What needs to be done: Where a line below contains "when", count it. Reply with the total only.

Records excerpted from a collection
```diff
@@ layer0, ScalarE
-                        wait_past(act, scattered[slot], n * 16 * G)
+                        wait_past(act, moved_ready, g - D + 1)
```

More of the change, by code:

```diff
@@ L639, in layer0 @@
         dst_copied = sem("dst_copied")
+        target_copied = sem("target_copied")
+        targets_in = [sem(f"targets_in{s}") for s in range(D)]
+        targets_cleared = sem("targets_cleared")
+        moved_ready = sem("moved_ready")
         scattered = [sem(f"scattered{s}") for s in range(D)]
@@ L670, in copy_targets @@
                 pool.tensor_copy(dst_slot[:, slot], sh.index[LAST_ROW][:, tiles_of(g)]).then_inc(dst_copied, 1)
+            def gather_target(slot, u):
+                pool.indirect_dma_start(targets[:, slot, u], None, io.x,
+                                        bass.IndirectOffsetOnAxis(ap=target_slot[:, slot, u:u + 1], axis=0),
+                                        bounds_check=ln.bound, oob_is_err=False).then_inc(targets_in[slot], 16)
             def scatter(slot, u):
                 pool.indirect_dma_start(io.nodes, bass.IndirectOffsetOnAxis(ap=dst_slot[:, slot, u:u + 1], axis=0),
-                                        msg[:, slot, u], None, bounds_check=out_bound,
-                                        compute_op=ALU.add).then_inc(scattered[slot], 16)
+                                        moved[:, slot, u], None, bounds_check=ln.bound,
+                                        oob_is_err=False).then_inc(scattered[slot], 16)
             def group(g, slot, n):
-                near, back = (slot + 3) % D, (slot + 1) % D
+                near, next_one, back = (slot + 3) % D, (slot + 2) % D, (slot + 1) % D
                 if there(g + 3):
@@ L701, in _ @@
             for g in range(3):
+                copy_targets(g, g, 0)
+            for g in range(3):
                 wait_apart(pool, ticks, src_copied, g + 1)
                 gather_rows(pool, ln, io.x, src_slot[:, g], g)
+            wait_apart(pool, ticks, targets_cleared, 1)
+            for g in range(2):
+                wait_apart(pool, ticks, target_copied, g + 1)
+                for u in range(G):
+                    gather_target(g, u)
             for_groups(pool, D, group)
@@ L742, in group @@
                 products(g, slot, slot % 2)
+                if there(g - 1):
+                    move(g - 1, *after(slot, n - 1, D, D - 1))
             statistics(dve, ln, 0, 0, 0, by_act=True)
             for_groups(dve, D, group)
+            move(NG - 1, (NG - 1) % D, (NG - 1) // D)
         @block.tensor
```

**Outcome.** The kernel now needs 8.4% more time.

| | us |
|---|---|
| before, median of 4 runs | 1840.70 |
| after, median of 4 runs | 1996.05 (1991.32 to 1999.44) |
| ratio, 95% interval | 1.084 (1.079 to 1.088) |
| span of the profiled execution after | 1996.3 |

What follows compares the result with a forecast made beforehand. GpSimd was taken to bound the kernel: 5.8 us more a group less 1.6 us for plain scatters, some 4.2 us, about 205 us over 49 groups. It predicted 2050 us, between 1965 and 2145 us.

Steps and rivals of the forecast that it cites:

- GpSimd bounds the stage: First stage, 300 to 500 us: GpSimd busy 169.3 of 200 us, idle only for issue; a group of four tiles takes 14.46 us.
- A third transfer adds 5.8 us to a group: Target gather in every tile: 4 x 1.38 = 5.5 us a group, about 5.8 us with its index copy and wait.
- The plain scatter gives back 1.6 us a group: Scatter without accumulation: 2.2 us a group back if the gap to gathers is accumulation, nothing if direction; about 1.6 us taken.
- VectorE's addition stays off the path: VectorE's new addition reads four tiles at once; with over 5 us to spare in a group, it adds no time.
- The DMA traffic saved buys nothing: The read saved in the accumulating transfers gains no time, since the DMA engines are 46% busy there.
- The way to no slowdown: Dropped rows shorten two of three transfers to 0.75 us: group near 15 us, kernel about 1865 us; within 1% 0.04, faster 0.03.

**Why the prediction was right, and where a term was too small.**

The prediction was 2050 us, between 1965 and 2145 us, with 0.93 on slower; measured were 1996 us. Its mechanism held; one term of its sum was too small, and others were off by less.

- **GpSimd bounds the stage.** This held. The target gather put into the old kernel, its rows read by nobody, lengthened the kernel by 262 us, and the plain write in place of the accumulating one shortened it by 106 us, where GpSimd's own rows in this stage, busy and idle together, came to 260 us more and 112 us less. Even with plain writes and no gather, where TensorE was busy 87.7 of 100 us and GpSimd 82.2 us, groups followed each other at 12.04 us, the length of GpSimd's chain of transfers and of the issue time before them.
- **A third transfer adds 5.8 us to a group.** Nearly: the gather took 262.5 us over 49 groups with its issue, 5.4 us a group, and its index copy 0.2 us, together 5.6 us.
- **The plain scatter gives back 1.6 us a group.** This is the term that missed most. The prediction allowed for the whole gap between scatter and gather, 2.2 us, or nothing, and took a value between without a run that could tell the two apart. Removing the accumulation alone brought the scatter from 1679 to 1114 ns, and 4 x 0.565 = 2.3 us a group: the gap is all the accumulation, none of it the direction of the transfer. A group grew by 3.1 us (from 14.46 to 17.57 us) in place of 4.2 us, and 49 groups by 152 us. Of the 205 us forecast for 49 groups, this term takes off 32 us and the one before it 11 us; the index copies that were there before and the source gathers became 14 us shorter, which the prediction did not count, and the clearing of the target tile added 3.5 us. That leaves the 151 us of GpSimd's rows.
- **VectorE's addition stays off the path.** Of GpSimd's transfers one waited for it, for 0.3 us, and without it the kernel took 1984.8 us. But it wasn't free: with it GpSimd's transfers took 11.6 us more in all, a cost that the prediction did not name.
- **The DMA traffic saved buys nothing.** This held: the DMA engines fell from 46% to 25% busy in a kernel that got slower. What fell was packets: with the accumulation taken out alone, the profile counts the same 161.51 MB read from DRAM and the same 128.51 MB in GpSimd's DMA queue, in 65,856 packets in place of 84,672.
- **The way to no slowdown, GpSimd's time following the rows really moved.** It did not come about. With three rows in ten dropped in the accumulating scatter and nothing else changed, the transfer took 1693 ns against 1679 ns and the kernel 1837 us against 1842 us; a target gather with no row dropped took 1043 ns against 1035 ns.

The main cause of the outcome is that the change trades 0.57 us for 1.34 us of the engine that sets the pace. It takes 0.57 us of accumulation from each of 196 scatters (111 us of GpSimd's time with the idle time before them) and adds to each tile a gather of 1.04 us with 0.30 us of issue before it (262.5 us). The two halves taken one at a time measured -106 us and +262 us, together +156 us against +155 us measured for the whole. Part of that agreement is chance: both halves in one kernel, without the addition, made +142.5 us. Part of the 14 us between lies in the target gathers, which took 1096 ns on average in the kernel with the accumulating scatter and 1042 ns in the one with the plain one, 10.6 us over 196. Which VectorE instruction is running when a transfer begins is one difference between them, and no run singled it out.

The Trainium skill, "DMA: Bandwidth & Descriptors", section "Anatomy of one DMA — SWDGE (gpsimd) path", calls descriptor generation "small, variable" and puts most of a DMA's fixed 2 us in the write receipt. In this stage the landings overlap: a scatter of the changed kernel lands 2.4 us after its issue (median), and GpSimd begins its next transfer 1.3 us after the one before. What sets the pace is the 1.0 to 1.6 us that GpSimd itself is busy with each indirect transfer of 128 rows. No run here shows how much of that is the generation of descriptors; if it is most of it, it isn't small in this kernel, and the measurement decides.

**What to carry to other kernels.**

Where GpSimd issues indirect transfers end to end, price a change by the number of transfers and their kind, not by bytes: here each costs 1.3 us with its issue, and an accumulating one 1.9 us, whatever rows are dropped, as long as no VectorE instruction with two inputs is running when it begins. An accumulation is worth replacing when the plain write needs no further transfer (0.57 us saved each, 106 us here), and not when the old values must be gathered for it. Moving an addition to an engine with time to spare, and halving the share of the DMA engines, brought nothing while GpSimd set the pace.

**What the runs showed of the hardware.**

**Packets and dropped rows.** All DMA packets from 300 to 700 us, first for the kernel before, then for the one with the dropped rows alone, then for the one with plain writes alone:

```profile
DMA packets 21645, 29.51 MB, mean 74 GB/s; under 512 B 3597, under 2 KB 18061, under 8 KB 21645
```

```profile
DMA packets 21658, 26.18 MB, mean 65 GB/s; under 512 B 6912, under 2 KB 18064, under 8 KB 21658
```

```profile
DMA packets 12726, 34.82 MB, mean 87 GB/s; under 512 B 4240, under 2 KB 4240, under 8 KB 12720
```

Answer to this exercise: 2